The second commander of the Army of the Potomac’s Cavalry Corps was Maj. Gen. Alfred Pleasonton. Pleasonton, a West Pointer and career dragoon, was a guy with an agenda. And that agenda was not battlefield glory. Pleasonton was a lead from the rear kind of a guy who was a masterful schemer and political intriguer. Pleasonton was the sort of guy who would start a fight on the playground and then step back and watch the chaos that he had started.

He was also one of the worst xenophobes I have ever encountered. Pleasonton hated foreigners with a passion so deep and so abiding that he found a way to remove all high ranking officers of foreign birth from his command through systematic manipulation. Percy Wyndham, an Englishman, made it easy–he was severely wounded at Brandy Station on June 9, 1863. Luigi Palma di Cesnola, an Italian count from an ancient ennobled family was badly wounded and captured at the Battle of Aldie, again making it easy. Others were more difficult. Maj. Gen. Julius Stahel, a Hungarian, ranked Pleasonton, and it was only through political intriguing that Stahel was removed from the path. Brig. Gen.
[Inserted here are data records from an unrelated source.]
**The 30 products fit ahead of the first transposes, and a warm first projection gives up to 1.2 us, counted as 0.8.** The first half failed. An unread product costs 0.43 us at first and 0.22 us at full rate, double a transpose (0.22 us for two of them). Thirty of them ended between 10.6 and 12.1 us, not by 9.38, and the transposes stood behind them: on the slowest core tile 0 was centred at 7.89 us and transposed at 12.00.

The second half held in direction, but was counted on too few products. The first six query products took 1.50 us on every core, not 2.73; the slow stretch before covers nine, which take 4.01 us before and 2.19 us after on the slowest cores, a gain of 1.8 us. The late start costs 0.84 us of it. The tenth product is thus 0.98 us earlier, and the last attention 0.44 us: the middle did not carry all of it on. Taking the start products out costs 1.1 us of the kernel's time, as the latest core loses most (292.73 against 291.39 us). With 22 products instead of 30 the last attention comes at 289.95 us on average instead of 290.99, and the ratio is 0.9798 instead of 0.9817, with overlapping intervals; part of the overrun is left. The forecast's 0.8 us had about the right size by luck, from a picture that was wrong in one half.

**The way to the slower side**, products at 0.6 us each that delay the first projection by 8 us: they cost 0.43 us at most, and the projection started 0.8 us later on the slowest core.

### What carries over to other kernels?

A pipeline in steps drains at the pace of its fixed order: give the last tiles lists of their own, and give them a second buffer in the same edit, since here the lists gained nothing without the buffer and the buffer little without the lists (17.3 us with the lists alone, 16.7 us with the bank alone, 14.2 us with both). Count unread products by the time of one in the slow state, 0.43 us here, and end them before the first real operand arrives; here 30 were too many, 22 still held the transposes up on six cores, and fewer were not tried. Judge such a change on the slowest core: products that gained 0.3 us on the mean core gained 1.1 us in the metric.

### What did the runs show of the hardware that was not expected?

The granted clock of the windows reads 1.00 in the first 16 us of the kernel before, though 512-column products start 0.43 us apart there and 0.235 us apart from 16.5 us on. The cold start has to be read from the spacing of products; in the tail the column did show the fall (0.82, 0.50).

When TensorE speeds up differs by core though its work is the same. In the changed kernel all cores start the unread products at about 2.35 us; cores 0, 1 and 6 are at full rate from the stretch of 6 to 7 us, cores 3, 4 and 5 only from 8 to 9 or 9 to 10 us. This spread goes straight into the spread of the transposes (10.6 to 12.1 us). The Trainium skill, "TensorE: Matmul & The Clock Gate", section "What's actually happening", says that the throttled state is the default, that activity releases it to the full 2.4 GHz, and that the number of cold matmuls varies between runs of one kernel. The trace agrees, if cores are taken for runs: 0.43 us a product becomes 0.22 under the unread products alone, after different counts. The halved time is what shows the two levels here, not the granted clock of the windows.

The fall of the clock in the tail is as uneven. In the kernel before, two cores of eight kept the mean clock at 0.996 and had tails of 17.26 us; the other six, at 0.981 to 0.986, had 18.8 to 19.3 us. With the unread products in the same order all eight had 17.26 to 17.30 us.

Alfred N. Duffie, a Frenchman with a checkered past, was a classic example of the Peter Principle in action. Pleasonton got rid of Duffie by sacrificing his fine, veteran regiment by sending it on a mission behind enemy lines alone and unsupported, and the regiment was chopped to bits. That was reprehensible in the extreme.
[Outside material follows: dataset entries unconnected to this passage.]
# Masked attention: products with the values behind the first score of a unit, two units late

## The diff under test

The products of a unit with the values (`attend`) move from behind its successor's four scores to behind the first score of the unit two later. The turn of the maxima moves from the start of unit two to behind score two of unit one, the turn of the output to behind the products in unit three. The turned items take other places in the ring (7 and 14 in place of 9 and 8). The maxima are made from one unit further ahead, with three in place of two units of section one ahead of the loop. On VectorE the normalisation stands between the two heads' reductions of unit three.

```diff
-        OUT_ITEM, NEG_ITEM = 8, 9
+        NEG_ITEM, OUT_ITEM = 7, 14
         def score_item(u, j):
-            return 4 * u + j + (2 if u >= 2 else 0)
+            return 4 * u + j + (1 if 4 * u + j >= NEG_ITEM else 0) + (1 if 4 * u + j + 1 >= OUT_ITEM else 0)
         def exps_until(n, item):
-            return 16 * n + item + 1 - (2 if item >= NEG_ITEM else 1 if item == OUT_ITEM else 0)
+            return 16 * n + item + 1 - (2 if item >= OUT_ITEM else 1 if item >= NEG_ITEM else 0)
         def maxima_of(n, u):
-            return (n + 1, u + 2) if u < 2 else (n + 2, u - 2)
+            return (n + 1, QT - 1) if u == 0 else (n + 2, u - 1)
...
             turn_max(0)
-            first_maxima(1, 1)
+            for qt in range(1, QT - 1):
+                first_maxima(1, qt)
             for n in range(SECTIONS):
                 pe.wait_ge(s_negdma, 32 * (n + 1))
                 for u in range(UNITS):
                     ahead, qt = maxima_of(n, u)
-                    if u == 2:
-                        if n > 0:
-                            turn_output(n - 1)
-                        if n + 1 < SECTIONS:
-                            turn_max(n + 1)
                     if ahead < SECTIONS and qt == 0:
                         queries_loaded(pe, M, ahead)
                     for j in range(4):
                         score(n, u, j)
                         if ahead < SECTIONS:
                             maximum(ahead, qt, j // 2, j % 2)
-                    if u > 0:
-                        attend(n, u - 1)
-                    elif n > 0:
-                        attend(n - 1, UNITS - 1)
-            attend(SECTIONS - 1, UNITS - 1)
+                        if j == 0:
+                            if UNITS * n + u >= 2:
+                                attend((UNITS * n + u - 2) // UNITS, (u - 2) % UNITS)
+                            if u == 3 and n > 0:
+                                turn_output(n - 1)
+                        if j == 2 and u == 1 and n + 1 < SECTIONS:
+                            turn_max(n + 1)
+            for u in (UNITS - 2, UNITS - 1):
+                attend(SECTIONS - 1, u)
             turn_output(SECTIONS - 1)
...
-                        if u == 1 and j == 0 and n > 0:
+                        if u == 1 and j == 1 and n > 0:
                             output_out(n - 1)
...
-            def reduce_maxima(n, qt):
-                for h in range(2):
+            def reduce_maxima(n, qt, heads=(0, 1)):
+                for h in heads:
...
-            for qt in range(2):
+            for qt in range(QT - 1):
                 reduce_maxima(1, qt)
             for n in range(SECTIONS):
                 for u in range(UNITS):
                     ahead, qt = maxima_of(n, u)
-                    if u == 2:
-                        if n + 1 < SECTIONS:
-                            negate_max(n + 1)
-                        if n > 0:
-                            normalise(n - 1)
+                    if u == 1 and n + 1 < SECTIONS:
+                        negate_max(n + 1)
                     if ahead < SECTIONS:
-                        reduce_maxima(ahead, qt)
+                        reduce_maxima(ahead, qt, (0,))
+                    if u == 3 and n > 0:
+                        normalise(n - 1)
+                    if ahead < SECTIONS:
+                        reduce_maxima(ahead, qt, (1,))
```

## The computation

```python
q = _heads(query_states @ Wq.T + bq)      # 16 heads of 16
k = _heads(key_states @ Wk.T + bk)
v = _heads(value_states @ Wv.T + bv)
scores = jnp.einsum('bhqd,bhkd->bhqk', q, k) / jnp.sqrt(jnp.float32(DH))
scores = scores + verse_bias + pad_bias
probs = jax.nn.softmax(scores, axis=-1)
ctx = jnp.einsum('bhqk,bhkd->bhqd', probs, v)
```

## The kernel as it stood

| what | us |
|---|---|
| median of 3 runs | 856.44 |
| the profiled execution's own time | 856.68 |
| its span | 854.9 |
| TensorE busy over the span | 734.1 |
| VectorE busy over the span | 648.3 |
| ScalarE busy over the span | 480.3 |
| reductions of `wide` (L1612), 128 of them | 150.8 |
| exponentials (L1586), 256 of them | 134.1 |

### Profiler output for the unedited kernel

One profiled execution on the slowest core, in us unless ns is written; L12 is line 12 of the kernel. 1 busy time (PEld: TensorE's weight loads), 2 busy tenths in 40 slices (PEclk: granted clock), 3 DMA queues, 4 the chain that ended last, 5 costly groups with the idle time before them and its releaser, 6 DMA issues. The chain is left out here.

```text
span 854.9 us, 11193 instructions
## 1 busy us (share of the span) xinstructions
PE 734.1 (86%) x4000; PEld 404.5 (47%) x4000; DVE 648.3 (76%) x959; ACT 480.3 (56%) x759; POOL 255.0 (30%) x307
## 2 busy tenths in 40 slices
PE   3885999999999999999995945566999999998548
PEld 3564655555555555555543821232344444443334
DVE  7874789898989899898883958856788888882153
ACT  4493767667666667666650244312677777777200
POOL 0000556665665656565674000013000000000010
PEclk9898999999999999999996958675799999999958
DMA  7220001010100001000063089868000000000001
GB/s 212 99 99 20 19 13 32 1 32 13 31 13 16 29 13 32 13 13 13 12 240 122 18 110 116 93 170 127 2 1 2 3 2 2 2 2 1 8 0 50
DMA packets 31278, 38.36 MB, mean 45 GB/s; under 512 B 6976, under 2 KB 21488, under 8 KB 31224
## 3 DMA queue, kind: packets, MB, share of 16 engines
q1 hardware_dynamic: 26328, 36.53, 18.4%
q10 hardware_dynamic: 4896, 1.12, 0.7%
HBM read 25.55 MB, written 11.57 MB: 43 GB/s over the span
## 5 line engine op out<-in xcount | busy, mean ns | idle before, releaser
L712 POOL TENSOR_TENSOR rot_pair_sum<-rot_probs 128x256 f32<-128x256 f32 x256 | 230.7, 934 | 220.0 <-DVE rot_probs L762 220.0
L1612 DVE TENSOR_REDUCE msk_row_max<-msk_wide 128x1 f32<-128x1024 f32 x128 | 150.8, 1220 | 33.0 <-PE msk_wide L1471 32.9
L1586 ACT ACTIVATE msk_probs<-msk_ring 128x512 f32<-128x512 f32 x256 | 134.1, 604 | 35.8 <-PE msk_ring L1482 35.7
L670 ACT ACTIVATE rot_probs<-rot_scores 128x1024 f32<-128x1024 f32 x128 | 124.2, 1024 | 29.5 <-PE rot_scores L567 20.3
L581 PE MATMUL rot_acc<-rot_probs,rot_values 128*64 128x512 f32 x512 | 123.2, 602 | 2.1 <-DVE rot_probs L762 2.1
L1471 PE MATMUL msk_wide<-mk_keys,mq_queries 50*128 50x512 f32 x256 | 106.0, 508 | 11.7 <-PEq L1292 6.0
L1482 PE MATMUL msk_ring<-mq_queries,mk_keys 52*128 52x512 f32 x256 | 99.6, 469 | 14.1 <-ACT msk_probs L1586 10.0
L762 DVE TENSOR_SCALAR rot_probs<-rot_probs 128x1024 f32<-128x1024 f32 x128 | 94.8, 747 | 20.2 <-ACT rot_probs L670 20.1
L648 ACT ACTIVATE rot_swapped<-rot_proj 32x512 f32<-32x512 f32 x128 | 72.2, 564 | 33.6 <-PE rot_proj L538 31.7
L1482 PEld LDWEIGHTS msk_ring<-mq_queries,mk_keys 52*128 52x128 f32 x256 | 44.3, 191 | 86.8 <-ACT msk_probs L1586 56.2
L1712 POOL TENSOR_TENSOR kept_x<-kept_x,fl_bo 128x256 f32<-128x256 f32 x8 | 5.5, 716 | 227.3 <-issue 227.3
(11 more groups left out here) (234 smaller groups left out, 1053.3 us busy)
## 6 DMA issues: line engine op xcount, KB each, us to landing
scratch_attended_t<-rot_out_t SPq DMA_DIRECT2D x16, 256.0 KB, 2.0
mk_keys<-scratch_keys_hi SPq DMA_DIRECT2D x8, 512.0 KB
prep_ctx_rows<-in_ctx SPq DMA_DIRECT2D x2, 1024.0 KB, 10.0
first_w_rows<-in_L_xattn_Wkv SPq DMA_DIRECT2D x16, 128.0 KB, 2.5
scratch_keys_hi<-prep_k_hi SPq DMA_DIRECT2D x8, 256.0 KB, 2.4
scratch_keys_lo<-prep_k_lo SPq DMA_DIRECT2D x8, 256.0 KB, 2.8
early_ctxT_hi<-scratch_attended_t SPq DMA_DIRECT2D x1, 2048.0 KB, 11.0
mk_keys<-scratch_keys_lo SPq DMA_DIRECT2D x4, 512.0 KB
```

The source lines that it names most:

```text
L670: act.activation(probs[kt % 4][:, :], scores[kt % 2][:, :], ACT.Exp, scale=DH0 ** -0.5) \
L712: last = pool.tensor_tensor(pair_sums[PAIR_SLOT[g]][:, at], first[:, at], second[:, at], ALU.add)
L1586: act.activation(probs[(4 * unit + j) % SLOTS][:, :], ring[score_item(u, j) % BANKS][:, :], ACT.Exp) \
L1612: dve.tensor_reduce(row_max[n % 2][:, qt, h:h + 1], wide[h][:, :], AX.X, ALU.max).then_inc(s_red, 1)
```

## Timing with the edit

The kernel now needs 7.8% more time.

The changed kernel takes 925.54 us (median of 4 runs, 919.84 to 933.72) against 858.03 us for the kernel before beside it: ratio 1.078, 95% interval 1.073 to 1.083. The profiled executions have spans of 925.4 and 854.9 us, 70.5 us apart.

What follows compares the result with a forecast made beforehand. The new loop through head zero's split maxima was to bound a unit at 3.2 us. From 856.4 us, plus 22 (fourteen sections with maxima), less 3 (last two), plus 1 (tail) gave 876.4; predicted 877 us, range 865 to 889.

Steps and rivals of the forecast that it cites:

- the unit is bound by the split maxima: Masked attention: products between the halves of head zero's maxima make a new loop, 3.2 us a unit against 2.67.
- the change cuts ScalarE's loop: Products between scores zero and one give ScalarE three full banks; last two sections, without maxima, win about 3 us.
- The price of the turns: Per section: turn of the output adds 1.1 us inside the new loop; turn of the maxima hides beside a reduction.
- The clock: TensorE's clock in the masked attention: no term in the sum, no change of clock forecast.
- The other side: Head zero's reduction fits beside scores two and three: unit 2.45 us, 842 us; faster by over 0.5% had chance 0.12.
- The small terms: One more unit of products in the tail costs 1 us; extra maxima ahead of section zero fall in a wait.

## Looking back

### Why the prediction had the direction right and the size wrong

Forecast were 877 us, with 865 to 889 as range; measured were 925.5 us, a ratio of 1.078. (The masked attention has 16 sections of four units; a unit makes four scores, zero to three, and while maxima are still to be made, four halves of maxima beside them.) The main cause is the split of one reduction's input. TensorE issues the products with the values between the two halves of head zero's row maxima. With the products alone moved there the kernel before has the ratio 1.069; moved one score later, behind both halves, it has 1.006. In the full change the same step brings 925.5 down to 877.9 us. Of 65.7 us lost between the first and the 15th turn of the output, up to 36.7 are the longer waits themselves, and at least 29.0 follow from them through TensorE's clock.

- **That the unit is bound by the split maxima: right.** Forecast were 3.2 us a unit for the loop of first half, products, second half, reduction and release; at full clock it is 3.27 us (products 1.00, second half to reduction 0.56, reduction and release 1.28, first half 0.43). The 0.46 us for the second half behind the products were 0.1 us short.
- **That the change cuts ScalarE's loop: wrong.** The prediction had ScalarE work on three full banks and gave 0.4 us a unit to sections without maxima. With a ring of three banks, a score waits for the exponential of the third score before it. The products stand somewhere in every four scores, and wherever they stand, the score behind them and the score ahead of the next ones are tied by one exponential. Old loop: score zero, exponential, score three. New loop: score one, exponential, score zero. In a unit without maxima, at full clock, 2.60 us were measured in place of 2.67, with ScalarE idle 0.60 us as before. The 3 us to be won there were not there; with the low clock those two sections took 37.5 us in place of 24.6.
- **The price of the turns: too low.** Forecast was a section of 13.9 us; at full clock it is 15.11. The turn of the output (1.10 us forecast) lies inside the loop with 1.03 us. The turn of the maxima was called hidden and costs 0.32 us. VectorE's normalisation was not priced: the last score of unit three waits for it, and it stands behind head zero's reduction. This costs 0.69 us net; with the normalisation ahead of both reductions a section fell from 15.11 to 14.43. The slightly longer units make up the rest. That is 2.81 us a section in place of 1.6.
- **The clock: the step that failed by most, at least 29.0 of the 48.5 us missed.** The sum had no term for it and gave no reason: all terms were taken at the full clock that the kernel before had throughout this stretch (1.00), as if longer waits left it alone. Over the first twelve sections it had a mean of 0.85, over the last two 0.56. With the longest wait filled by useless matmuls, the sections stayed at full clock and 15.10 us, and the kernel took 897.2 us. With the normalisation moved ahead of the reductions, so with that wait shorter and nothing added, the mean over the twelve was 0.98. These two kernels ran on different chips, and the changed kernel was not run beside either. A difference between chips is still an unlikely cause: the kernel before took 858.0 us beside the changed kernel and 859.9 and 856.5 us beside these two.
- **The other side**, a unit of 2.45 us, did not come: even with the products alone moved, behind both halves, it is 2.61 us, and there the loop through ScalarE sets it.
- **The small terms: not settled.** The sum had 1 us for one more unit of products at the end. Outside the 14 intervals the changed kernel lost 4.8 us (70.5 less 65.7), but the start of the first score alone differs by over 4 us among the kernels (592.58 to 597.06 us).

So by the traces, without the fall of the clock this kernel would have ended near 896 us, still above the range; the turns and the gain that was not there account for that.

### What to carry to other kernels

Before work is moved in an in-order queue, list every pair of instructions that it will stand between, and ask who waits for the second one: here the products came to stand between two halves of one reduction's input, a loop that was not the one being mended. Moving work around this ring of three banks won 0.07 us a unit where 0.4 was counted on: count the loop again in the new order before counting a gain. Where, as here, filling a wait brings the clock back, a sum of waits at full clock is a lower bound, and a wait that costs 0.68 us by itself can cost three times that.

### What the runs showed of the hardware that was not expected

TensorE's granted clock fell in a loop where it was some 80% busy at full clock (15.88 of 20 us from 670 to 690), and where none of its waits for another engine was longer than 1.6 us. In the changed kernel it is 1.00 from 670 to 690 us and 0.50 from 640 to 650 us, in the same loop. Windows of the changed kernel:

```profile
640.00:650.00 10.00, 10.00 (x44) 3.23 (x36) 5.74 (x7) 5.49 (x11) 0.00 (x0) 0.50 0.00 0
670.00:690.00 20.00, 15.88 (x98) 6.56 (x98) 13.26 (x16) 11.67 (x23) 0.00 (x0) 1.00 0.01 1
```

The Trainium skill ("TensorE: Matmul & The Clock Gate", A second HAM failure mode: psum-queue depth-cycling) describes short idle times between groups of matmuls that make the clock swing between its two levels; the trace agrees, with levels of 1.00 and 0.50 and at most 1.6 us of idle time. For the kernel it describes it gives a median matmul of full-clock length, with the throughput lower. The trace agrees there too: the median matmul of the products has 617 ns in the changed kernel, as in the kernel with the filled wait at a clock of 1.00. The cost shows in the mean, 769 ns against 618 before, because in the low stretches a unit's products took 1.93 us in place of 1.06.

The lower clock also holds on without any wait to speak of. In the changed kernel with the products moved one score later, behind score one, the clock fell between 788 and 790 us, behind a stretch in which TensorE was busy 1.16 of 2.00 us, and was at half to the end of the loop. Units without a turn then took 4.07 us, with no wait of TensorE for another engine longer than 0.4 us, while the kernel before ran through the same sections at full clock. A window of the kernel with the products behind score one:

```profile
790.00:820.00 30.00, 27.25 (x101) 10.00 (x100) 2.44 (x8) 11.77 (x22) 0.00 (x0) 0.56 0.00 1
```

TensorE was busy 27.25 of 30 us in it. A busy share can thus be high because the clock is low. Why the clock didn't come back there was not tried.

Although Pleasonton was a good judge of talent–he arranged for the promotion of three good young officers–Wesley Merritt, Elon J. Farnsworth, and George A. Custer–from captain to brigadier general on June 28, 1863. He also had some real administrative talent. However, he was not an inspirational leader, and he was no brilliant tactician or strategist.

In short, his legacy is no real legacy. It’s hard to find another officer in the Army of the Potomac who reached higher rank and left less of a legacy than did Alf Pleasonton. And for that alone, he remains a paradox.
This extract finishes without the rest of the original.